In another sense, however, I felt some sadness on that day, even more so now it’s passed. Just that sort of sadness, that we all as parents feel, when the child, no longer your baby, gets another year older, leaving behind another year of precious memories and milestones that will never happen again for them. Its gone. Its achieved. Shes onto the next adventure already. The first birthday is always an emotional ride but nobody tells you how much harder it gets to watch them grow up with each passing year. Especially when you just have the one child and are throughly enjoying these younger years with them, it hits it home that whilst loving the child you have, you might never get to experience these milestones again with another, something I very much wanted. As a single parent who has to focus all their energies on their child rather than dating or going out etc that can be a tough reality to face. I know other single moms in the same position as me, in their thirties, feeling the same way that I do. It’s a scary time not knowing if you will get to fulfill something you know will bring such happiness. But I can only focus on her today. She does bring me a whole wealth of happiness which I never take for granted. And in turn I know she’s happy with me. We love each other and its pure and real. That feels amazing.

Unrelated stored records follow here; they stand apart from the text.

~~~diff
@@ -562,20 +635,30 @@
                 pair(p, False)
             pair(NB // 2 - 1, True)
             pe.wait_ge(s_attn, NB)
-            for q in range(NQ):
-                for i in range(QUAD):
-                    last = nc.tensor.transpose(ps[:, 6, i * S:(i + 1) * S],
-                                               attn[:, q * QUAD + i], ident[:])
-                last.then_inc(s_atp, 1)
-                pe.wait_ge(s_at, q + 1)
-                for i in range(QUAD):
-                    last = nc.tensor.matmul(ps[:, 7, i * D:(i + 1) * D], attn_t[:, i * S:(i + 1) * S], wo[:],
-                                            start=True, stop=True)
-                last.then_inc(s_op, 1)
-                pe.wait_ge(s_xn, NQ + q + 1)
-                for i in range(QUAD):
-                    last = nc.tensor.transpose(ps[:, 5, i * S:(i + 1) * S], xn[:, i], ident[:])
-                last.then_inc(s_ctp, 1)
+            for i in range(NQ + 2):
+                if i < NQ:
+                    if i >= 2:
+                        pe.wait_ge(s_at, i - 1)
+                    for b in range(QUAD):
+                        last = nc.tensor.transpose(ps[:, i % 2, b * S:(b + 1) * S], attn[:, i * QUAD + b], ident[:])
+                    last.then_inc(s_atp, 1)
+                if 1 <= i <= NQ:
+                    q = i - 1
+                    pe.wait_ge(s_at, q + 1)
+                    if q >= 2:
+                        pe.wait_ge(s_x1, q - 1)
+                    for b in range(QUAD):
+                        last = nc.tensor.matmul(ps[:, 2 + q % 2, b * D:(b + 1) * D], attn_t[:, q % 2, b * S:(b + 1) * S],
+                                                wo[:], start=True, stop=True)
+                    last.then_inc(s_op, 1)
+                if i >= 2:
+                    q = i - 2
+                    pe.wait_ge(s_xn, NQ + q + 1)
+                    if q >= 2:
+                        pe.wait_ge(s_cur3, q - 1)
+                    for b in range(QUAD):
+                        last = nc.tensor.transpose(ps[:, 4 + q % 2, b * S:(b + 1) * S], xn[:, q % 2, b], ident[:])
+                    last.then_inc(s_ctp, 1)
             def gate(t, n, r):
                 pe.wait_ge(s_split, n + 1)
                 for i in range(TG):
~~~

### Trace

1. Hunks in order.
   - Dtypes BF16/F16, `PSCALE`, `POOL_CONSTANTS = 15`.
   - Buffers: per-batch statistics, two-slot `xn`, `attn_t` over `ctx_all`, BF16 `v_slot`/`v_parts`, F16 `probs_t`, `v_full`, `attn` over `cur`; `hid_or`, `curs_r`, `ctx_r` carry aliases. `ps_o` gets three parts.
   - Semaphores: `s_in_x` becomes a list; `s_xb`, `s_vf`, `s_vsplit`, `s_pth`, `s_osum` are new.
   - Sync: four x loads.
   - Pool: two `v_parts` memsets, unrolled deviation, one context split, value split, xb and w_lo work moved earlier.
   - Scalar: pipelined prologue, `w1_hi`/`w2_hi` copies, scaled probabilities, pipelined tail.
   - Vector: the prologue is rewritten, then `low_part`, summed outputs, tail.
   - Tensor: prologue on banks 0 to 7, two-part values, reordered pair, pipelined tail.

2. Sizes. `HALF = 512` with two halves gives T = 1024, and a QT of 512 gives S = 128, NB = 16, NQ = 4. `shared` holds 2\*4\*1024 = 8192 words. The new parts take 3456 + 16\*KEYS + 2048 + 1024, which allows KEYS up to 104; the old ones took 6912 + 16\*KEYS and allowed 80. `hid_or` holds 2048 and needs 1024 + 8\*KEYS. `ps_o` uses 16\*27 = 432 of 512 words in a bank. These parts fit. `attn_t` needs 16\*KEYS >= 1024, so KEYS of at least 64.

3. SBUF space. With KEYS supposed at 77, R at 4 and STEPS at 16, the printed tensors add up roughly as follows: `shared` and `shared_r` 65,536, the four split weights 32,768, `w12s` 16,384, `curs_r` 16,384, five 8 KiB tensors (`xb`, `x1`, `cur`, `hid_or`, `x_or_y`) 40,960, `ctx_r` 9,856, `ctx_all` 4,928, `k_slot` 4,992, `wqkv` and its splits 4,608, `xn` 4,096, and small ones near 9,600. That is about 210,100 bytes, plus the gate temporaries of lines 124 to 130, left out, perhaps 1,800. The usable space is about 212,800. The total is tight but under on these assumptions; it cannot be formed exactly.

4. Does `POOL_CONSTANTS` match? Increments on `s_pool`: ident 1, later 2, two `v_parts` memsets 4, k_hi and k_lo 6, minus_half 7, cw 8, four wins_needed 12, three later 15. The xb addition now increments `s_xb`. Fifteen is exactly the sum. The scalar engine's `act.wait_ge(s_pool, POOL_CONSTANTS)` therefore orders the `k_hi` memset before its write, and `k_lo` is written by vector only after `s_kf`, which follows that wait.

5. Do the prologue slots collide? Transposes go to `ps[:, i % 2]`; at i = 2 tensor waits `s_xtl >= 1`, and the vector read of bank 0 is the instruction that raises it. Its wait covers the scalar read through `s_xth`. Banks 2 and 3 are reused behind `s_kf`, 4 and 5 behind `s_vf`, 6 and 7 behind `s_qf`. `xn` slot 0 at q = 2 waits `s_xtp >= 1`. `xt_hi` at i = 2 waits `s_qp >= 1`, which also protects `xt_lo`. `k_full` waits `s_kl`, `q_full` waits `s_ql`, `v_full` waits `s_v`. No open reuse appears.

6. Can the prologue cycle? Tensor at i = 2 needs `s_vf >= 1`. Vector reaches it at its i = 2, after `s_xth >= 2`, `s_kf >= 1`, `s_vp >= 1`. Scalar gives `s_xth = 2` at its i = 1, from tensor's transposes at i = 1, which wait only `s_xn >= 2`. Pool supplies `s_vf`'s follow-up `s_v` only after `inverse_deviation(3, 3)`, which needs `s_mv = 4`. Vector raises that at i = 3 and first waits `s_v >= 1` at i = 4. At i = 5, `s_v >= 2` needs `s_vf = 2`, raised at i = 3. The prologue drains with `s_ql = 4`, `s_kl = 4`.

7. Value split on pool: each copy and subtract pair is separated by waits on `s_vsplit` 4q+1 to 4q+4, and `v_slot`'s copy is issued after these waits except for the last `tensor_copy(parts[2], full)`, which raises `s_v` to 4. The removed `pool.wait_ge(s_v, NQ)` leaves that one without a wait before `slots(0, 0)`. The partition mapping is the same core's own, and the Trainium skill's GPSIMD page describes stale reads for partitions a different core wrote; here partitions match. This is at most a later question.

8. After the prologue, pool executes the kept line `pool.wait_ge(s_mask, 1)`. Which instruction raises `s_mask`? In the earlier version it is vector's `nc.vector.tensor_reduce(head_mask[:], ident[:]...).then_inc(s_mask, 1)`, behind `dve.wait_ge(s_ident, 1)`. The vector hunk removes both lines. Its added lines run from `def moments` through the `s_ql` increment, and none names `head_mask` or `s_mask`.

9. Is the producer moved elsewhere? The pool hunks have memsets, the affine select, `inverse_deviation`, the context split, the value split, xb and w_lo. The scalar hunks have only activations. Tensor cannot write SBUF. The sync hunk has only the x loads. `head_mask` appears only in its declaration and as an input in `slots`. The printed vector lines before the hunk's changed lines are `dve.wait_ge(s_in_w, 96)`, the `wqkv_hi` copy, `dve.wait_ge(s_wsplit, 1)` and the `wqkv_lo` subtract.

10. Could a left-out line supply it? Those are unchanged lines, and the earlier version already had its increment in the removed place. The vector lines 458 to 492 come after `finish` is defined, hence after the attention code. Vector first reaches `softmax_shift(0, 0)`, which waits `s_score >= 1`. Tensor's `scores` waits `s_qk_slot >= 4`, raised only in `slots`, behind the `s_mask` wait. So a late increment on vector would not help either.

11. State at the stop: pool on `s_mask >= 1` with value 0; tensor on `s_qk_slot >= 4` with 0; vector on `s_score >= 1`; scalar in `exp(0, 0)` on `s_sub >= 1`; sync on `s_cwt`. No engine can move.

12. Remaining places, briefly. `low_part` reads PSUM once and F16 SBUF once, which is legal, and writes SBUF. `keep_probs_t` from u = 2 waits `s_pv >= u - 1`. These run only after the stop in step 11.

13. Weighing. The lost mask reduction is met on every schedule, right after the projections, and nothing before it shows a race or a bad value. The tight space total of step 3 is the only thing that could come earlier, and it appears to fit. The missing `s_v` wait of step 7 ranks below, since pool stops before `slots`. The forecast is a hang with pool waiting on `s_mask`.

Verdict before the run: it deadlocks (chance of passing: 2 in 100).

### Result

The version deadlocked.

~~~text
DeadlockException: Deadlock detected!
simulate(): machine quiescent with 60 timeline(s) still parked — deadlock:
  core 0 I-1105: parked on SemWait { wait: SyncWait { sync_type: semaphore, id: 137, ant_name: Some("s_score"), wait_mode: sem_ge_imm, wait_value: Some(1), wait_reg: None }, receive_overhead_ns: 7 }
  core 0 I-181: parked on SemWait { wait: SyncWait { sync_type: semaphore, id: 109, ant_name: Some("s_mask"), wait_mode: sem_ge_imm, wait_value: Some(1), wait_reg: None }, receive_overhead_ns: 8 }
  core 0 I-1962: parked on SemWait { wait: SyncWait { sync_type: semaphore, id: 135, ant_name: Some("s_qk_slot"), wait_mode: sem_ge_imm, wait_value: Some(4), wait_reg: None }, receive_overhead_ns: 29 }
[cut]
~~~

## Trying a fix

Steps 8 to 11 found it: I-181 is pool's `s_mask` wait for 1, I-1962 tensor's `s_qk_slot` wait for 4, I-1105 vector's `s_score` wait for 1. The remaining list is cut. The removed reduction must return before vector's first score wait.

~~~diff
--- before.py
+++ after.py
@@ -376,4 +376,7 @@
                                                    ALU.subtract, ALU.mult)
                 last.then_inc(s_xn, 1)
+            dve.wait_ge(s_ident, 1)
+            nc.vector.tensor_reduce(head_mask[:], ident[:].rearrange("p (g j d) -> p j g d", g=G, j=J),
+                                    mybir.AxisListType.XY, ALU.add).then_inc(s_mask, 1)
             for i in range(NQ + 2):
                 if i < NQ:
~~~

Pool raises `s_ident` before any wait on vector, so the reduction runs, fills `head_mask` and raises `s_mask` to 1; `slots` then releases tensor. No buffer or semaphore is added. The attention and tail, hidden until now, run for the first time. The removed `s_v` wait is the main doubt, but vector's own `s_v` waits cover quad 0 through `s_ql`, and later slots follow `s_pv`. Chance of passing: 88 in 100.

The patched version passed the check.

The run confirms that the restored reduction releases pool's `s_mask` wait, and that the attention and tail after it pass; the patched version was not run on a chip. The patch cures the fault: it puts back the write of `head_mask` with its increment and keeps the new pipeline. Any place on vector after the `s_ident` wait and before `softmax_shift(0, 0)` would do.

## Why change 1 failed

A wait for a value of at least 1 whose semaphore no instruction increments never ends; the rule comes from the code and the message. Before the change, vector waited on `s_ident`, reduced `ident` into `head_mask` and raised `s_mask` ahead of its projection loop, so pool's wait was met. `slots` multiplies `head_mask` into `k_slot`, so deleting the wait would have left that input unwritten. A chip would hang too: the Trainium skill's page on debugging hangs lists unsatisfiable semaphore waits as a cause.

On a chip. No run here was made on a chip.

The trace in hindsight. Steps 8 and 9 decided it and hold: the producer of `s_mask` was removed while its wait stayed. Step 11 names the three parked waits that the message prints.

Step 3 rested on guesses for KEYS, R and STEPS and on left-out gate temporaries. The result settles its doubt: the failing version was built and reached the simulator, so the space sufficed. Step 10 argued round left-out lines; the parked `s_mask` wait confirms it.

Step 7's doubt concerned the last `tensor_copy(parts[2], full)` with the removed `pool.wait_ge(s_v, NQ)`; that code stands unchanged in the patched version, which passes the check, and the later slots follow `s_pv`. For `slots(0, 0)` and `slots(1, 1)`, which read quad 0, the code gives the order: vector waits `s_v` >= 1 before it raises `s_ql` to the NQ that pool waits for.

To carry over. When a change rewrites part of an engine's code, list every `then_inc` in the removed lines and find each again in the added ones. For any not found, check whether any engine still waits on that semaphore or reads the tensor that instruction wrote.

Above: My focus. My happy girl.
Of course, it was her first birthday without Nan too, who passed away last July and who I always think of but who is especially on the mind on special occasions such as this. I remember her being a little uneasy after I had Emi in 2013, wincing at the idea of being a great Nan as it made her feel old, but within her own time, she came into her own and with the love she had for Emi, grew to adore it. She beamed with pride when she was around my little girl. That made me extremely proud. I think about their funny little relationship often and how they used to take pleasure in winding each other up (ages 3 and 79) then taking great pleasure in laughing together and sharing some biscuits after their fun and games. I think for the first birthday without her, we did great together.
Above: 4 generations. Nan, me, baby Emi and Mom.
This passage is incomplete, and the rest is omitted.